Here's quite simple code that fails on the realize call with error message Constraint violated: f0.stride.0 (3) == 1 (1)

Halide::Var x, y, c;
Halide::Func processor;
auto input = Halide::Buffer<uint8_t>::make_interleaved((uint8_t *)bitmap.bits(), bitmap.width(), bitmap.height(), 3);
auto output = Halide::Buffer<uint8_t>::make_interleaved(bitmap.width(), bitmap.height(), 3);

processor(x, y, c) = input(x, y, c);
processor.realize(output);

To me the code makes perfect sense as both input and output are of the same dimensions and layout. I've tried "rendering" to the input filter with processor.realize(input); and it fails with the same error message.

Changing output to default (planar?) layout with auto output = Halide::Buffer<uint8_t>(bitmap.width(), bitmap.height(), 3); makes it working.

Is that a bug or did I miss something obvious in documentation regarding the data representation (layout)?

Should it be important - I'n running with Win10 x64, llvm 6.0, MSVC2017, Halide "master" branch from 21 june 2018.

Gobra avatar Jun 23 '18 17:06 Gobra

Take a look at http://halide-lang.org/tutorials/tutorial_lesson_16_rgb_generate.html

By default halide assumes the first dimension (x in this case) is dense in memory (stride 1). This is so it can generate good dense vector loads. You can tell it otherwise using processor.output_buffer().dim(0).set_stride(3)

abadams avatar Jun 23 '18 18:06 abadams

Yes, but I have created input buffer as make_interleaved, it shows stride 3 for x and 3072 for y (buffer width is 1024) which seems to be right. As output buffer is set the same way, why would Halide assume different stride for x from one defined for both input and target output?

Gobra avatar Jun 23 '18 18:06 Gobra

"processor" is compiled without knowledge of the output buffer you're going to use. You could call realize with any argument, and it would only compile once. I don't remember if this is also true of input buffers. I think when you use them directly perhaps Halide inspects the layout.
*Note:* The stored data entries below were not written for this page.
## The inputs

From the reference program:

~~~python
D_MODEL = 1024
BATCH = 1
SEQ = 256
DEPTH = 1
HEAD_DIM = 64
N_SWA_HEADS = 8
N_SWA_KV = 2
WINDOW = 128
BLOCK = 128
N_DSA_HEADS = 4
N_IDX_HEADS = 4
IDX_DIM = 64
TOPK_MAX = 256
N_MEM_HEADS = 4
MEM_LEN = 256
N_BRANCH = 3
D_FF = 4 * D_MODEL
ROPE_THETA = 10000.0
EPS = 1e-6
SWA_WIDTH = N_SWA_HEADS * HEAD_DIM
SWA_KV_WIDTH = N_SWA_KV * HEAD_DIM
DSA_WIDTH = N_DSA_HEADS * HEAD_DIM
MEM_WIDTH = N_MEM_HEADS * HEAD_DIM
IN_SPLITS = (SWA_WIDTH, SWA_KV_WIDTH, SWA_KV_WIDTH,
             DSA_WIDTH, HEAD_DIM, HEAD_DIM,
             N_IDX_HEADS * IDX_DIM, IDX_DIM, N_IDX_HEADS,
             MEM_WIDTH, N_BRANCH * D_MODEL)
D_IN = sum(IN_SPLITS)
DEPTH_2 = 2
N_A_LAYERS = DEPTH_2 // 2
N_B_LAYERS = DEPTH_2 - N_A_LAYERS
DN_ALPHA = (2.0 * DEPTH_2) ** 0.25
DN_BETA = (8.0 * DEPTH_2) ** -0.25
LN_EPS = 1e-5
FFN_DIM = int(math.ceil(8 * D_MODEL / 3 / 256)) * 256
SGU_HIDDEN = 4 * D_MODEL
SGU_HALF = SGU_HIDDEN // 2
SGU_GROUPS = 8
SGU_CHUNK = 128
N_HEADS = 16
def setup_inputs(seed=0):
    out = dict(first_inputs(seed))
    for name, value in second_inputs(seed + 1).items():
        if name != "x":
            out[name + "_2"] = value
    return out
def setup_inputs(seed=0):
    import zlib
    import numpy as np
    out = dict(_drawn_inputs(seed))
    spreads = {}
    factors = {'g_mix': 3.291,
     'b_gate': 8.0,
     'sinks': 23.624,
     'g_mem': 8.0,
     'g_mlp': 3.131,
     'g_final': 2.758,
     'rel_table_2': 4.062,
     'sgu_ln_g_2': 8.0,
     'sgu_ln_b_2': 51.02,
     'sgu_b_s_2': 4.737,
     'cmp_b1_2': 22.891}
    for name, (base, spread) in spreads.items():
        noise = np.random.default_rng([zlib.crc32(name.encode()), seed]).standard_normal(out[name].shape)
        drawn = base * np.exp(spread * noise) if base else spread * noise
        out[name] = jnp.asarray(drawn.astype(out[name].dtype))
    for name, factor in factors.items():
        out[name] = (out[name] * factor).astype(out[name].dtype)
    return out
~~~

If it were an ImageParam you'd have the same problem on the input as you do on the output.

abadams avatar Jun 23 '18 19:06 abadams

Thanks for your help, it makes sense and with your suggested fix it works now.
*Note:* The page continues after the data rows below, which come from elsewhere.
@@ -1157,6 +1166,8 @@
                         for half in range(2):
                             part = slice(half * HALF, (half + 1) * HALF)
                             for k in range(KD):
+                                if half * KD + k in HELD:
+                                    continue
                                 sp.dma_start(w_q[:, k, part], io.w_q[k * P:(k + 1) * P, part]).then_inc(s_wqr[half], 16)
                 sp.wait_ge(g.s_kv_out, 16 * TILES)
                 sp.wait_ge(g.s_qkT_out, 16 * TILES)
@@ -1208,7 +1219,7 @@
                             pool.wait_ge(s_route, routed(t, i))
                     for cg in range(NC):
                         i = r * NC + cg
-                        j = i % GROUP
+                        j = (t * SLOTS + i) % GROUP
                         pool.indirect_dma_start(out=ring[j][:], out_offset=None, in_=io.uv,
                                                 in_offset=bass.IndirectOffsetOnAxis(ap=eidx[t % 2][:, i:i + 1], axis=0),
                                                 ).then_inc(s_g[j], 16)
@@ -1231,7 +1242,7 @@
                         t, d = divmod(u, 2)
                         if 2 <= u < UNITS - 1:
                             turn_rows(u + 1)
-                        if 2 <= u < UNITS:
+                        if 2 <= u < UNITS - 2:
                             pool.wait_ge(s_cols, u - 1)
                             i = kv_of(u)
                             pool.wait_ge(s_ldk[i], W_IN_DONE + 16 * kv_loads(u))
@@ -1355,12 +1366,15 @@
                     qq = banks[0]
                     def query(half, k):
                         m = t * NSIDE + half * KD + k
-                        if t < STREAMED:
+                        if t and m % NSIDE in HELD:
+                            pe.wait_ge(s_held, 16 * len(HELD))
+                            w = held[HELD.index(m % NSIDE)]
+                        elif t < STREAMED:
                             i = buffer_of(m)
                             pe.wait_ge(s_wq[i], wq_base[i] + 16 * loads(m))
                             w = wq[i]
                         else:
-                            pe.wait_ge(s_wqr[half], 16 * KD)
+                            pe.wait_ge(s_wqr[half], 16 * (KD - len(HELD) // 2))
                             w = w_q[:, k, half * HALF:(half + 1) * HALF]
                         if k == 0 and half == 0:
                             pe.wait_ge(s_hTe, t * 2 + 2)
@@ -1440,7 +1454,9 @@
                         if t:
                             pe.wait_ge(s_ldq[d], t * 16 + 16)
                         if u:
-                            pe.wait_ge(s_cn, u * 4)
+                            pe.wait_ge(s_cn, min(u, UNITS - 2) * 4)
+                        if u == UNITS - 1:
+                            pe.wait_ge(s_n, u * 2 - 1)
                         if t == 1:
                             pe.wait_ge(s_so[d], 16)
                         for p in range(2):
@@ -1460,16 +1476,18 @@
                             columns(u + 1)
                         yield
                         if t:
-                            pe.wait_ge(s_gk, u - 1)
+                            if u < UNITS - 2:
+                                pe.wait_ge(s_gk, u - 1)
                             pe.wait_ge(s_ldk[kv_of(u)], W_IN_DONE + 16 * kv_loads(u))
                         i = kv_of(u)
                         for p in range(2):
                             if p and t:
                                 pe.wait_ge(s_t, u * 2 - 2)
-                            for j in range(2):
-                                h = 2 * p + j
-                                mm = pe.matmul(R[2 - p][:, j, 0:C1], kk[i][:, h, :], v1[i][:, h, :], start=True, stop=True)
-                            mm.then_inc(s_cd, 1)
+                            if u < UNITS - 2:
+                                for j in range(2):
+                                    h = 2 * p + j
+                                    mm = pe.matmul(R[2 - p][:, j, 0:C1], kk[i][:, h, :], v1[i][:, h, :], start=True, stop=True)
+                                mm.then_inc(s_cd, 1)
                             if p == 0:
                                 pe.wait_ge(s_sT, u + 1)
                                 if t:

It's still quite confusing for a newbie and I'm sure a lot of programmer might fall to the same "trap". I've read tutorial 16 before posting the issue, but it also a bit confusing due to those differences between JIT and AOT schemes.
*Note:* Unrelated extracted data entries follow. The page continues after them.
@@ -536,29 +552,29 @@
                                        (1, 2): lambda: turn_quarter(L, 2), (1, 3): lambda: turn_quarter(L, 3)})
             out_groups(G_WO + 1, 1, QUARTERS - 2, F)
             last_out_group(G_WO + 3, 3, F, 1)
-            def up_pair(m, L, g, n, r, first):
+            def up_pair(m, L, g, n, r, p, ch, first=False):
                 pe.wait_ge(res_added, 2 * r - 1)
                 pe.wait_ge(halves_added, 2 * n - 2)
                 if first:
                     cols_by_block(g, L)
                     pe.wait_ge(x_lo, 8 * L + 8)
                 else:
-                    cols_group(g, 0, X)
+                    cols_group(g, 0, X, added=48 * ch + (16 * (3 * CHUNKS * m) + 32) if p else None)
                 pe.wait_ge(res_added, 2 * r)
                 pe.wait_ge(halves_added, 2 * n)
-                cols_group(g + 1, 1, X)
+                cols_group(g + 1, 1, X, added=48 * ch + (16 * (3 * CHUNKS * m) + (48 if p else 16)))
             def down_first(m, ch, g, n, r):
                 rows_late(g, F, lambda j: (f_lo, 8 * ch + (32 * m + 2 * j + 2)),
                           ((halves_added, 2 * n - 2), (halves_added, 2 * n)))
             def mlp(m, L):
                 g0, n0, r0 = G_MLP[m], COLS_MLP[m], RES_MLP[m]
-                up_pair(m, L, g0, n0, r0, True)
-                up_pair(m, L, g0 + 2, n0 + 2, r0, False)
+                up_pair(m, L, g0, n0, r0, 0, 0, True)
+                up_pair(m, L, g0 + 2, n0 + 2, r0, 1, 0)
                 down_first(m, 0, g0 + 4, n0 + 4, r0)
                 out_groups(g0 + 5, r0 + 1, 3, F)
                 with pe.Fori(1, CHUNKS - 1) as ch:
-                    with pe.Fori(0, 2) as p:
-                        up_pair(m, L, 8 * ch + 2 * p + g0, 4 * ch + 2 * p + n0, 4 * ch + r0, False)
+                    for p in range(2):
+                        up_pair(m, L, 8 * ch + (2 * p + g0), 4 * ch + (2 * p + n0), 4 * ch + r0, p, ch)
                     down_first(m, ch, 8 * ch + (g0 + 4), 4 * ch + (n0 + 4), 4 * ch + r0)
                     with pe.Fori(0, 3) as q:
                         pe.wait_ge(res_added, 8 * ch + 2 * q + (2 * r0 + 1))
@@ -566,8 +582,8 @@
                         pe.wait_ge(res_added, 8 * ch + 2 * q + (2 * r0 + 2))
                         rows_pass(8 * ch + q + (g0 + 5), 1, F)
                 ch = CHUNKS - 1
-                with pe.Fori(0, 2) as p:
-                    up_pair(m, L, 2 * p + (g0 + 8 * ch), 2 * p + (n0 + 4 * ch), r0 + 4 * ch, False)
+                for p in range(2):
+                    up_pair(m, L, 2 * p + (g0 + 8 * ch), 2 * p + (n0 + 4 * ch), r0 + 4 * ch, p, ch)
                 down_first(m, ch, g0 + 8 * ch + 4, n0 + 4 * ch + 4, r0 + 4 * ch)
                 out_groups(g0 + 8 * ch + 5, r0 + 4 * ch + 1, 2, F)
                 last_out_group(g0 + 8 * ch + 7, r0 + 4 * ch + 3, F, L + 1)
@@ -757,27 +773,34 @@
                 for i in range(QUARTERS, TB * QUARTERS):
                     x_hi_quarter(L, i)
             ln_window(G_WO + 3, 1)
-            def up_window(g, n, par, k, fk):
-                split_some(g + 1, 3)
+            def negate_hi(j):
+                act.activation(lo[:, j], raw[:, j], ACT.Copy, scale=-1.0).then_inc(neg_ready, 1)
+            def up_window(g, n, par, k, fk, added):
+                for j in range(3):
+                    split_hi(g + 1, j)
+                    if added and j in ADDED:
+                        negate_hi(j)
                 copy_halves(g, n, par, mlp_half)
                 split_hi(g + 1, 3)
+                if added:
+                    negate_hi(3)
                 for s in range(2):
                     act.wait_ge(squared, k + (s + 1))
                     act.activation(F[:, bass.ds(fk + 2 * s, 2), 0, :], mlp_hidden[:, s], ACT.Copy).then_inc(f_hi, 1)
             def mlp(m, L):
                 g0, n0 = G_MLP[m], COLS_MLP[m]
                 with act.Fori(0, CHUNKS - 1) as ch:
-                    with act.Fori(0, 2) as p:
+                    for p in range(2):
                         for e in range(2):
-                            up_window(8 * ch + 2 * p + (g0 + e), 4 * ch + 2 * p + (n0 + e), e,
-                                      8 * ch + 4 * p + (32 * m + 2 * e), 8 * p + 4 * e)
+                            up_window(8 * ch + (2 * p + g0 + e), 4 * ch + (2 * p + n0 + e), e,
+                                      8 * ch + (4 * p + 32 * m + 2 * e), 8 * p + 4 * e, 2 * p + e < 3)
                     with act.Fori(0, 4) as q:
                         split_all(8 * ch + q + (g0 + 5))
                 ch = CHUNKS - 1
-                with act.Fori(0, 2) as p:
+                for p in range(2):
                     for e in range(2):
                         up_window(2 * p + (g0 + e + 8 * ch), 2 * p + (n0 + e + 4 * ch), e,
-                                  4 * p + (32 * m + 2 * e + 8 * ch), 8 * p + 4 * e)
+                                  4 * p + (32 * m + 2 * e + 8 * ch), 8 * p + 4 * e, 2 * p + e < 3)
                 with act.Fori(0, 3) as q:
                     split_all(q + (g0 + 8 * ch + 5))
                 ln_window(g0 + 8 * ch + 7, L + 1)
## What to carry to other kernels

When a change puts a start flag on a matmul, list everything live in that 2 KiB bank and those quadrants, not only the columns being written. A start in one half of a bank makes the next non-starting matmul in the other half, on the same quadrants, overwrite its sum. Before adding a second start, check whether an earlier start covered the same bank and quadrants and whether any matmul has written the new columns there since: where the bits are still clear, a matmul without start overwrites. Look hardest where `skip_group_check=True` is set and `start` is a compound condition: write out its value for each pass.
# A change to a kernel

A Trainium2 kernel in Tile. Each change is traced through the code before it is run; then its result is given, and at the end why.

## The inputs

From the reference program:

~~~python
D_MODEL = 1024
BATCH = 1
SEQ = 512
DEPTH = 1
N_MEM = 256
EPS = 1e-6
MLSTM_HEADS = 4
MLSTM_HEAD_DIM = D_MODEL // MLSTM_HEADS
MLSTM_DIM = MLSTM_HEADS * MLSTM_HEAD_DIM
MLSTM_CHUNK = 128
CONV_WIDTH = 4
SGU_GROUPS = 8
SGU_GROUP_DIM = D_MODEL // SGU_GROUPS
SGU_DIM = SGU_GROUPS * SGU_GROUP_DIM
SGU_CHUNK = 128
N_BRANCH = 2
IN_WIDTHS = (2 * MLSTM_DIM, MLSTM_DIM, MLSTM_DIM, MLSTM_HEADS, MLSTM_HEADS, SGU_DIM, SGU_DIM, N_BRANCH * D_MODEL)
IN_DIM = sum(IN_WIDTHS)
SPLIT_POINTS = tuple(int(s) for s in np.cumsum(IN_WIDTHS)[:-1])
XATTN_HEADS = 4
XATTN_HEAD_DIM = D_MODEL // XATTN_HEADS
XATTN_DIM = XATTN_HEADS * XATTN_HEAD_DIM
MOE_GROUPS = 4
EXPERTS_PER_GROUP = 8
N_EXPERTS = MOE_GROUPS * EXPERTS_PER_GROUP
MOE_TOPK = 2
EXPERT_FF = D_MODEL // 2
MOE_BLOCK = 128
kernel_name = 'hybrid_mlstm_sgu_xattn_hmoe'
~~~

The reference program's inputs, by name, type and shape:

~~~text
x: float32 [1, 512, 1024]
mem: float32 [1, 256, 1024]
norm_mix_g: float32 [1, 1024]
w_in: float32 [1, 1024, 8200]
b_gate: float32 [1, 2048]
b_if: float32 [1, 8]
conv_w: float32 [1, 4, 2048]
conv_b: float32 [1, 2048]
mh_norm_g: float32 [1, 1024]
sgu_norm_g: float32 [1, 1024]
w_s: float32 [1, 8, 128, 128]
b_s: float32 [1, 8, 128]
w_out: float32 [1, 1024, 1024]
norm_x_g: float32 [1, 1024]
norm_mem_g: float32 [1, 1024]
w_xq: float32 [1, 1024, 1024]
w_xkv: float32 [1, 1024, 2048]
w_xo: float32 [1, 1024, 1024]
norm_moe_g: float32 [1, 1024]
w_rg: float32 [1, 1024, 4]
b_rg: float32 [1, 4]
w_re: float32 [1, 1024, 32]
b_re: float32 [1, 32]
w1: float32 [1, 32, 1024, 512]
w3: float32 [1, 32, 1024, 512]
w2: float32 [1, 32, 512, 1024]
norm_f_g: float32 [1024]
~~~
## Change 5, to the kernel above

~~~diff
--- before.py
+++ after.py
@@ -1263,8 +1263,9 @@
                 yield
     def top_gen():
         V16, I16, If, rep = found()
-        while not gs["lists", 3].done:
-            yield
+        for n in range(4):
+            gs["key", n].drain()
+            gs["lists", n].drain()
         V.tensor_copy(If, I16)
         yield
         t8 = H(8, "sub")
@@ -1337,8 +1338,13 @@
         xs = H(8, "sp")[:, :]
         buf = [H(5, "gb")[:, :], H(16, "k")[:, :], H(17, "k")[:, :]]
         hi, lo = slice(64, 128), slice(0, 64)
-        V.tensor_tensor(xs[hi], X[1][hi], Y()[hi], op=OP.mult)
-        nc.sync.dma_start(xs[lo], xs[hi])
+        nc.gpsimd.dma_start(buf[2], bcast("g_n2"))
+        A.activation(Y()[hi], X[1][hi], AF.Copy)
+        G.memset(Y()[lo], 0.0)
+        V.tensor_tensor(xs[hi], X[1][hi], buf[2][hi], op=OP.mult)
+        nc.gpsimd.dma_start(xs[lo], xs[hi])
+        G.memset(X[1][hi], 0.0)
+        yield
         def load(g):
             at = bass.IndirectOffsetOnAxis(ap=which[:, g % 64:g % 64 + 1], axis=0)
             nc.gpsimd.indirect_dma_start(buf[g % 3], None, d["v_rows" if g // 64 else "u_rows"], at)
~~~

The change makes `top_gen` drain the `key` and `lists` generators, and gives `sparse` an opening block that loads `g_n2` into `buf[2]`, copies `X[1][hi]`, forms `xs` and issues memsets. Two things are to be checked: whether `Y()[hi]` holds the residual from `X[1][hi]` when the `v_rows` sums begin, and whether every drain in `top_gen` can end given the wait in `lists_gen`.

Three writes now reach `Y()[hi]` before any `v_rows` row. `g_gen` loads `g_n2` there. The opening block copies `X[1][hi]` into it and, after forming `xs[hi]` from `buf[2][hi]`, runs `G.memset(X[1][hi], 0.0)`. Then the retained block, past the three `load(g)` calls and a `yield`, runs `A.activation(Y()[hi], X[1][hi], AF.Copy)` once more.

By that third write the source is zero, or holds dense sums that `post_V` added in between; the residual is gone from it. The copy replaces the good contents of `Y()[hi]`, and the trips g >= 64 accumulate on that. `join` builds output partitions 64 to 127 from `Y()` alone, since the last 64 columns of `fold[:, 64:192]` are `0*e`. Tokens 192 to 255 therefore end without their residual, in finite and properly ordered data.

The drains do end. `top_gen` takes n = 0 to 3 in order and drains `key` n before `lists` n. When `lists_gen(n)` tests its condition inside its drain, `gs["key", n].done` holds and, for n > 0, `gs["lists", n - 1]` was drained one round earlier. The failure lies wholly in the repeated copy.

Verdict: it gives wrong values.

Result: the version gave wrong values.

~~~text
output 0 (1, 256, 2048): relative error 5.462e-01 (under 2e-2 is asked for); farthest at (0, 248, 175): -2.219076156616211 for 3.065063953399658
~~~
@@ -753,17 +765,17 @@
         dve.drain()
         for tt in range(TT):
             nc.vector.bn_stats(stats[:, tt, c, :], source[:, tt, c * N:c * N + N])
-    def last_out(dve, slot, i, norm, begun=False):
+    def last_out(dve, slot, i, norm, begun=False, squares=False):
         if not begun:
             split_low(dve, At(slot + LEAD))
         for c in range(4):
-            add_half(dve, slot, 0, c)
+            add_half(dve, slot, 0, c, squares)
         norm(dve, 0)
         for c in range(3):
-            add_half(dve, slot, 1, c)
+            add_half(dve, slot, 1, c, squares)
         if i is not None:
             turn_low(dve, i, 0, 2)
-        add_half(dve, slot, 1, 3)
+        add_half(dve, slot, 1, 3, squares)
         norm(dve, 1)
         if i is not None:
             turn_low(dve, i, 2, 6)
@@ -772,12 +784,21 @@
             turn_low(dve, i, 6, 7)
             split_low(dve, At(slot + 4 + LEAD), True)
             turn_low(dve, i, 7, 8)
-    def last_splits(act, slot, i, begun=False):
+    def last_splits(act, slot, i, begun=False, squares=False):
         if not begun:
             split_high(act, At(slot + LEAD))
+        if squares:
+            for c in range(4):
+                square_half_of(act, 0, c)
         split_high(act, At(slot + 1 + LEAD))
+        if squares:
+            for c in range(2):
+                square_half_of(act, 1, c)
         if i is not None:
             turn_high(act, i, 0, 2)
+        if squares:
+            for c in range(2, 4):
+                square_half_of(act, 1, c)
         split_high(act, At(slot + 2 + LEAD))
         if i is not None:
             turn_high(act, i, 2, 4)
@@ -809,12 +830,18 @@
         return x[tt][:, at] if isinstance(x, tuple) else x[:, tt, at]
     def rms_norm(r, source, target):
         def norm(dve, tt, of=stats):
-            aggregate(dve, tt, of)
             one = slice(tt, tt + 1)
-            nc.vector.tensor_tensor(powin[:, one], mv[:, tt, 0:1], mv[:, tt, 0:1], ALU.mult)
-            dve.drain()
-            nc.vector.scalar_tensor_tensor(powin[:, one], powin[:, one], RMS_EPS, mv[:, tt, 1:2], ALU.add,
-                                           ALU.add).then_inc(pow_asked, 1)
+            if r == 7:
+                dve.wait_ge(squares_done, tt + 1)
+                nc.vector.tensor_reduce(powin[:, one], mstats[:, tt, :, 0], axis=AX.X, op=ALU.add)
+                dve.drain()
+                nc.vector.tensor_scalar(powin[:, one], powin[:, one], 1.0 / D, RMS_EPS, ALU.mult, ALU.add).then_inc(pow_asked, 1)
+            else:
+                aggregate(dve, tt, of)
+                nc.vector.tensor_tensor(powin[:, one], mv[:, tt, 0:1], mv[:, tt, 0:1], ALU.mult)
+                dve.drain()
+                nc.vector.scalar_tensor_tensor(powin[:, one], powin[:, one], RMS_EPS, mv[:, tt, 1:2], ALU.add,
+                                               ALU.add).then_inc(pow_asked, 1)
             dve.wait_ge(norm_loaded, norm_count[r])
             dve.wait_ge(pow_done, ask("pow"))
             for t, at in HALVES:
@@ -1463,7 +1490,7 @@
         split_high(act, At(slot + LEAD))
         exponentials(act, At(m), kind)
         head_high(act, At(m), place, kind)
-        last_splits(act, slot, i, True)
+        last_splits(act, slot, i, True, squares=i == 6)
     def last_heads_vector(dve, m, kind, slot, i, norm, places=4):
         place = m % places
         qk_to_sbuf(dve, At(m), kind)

May I suggest maybe adding a page to the project wiki about buffer memory layouts and ways to treat it with Halide API? The most basic examples for JIT/AOT in addition to the tutorial 15 and 16 should be of big help to those only jumping onto the ship.

Gobra avatar Jun 23 '18 20:06 Gobra

I encountered the same problem when learning using Halide. I was trying to process a Buffer created from cv::Mat, which is interleaved. By adding output_buffer().dim(0).set_stride(3) to the Func the program runs normally.

My concern is, if the filter is assuming the first dimension's stride is 1, does it mean that changing it to other value may slow down the speed? or is there any method (like reorder maybe) can avoid the performance decreasing?

SuTanTank avatar Oct 19 '19 13:10 SuTanTank

I found that for a 3-channel interleaved image, reorder(c, x, y) cause significant slower process than doing nothing, which seem not making sense. Why following actual layout (y>x>c) is worse than (c>y>x) ?

SuTanTank avatar Oct 19 '19 18:10 SuTanTank